Ketchum had long wanted to incorporate ballet barre exercises at her studio. The programs she considered, however, were all attached to franchises. “I didn’t see the point in paying franchising fees and changing the name of my studio,” she says.
She thought often about what kind of exercises she wanted to include in a barre class, but she’d never had the time to write a manual or teach trainers the new methods. “And then, after I’d had my third son — as if things weren’t hectic enough — one of the Pilates teachers said, ‘Oh, I can help you with that.’ ” Ketchum went on to develop BeyondBarre by collaborating with two trainers, one of whom is a professional stunt woman. The program has become so successful that Ketchum now licenses it nationally.
The 55-minute routine moves through a variety of exercises: warm up, small weights, Glide Board aerobics, barre work, and stretching. “This workout really targets the area between the hips and knees of women — thighs and glutes — the place where it’s really difficult to trim down and sculpt,” Ketchum says.
Barre exercises focus on stretching and strengthening muscles, but Ketchum wanted to ratchet up the aerobics aspect — just as a ballet performer gets a cardio workout on the dance floor in addition to completing a barre routine. She determined she’d need a slippery surface in order for exercisers to remain in motion while staying in one place. “My father helped me create the Glide Board that we currently use,” she says. “He’s a fine woodworker, and I enlisted him to start making prototypes for me. He tried different materials, different lengths to come up with the perfect piece of equipment that would work well in my studio. And he did.” And it’s the board, which Ketchum has submitted for a patent, that makes this workout so different from others.

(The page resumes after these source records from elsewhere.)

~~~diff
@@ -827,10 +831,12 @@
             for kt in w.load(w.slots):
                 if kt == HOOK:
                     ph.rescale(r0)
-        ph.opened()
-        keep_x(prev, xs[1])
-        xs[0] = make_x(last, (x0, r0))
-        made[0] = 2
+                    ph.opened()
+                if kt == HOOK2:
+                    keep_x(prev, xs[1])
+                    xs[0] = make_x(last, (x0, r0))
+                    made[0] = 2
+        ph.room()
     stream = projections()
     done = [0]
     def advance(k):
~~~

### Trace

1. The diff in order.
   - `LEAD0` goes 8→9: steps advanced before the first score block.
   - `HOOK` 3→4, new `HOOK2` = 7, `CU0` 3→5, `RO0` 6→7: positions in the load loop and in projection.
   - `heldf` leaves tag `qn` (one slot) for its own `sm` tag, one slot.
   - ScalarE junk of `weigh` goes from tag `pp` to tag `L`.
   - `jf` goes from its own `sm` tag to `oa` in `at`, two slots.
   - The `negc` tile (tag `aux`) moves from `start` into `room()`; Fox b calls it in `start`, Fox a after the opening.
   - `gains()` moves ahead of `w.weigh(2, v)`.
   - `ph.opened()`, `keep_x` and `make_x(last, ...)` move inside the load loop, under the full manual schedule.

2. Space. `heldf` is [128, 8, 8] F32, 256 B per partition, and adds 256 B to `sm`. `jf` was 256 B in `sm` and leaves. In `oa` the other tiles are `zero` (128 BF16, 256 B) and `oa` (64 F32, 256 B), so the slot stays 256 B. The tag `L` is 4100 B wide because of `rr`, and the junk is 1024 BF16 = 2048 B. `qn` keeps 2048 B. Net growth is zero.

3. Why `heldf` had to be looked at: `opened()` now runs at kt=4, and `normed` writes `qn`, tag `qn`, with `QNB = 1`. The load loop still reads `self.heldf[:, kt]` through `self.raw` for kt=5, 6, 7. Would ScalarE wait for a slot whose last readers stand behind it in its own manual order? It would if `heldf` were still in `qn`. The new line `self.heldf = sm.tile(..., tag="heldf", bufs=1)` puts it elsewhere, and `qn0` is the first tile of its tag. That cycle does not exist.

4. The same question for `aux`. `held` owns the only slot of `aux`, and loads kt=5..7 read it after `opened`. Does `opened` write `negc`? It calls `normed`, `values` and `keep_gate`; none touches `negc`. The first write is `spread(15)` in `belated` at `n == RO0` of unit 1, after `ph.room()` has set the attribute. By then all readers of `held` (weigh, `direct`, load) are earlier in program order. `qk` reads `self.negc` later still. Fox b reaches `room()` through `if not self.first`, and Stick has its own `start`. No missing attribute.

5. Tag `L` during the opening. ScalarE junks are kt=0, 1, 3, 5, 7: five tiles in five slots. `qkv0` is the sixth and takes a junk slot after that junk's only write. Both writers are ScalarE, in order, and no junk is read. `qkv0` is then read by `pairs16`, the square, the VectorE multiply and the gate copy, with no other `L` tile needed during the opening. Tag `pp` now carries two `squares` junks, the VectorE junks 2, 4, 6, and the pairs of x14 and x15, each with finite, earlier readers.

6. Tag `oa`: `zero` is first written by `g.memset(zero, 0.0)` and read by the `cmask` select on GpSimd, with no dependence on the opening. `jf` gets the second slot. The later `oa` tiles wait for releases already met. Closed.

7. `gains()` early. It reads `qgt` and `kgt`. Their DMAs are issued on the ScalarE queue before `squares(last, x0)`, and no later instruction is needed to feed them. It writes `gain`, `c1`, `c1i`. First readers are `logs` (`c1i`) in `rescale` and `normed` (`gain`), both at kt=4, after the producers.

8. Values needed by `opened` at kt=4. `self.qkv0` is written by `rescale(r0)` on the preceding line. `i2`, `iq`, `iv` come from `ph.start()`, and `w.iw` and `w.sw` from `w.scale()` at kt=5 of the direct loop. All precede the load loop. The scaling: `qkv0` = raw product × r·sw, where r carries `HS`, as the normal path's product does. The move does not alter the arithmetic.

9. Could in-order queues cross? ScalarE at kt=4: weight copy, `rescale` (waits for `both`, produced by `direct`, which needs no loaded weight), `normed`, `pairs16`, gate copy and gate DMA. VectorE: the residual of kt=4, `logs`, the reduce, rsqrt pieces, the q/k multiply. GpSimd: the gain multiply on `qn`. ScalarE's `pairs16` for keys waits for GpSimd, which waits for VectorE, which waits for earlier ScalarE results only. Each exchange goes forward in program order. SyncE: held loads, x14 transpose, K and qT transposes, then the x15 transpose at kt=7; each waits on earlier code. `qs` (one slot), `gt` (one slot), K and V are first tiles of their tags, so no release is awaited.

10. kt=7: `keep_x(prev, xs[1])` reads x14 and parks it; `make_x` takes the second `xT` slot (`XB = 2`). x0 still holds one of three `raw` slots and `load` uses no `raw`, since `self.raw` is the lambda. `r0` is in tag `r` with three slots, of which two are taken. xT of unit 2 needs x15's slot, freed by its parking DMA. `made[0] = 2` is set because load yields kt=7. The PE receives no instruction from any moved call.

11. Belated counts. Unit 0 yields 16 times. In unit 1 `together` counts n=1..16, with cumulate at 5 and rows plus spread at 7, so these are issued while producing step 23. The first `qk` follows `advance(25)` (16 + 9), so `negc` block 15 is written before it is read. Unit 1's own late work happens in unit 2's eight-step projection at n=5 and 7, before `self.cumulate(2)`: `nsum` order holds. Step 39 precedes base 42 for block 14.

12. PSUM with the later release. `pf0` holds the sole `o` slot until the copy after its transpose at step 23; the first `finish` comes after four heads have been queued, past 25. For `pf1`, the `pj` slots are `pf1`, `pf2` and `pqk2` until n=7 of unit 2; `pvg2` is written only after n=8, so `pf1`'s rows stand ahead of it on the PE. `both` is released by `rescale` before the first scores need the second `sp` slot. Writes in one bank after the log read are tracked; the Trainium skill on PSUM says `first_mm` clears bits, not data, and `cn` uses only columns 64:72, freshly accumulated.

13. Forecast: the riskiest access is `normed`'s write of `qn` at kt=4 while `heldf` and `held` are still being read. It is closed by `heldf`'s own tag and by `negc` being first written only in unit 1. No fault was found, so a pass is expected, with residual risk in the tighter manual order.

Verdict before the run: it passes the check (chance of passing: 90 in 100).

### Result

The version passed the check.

Varying from four to five feet long, the Glide Board’s surface is made from a super-slippery plastic, and each end is capped with a cross piece designed to keep feet and hands from sliding off. Users wear ballet shoes or specialty socks. “It’s fun, like ice skating,” Ketchum says. “It really works the lateral muscles of the body, which frequently isn’t done unless you’re an ice skater, hockey player, basketball player — someone who does a lot of that side-to-side motion.” Overall, the workout is meant to build “long muscles, and the kind of sculpted bodies that dancers have.”
Ketchum sells Glide Boards for $249 apiece through www.beyondbarre.com, a site that also provides information about the 17 BeyondBarre classes held each week at her studio. She’s licensing the workout to gyms throughout the country, and has already gone international with a license in Tel Aviv, Israel. Ketchum hopes to develop a BeyondBarre DVD to bring the workout into exercisers’ living rooms. That way, she says, “everyone can join in the ballet barre fun.”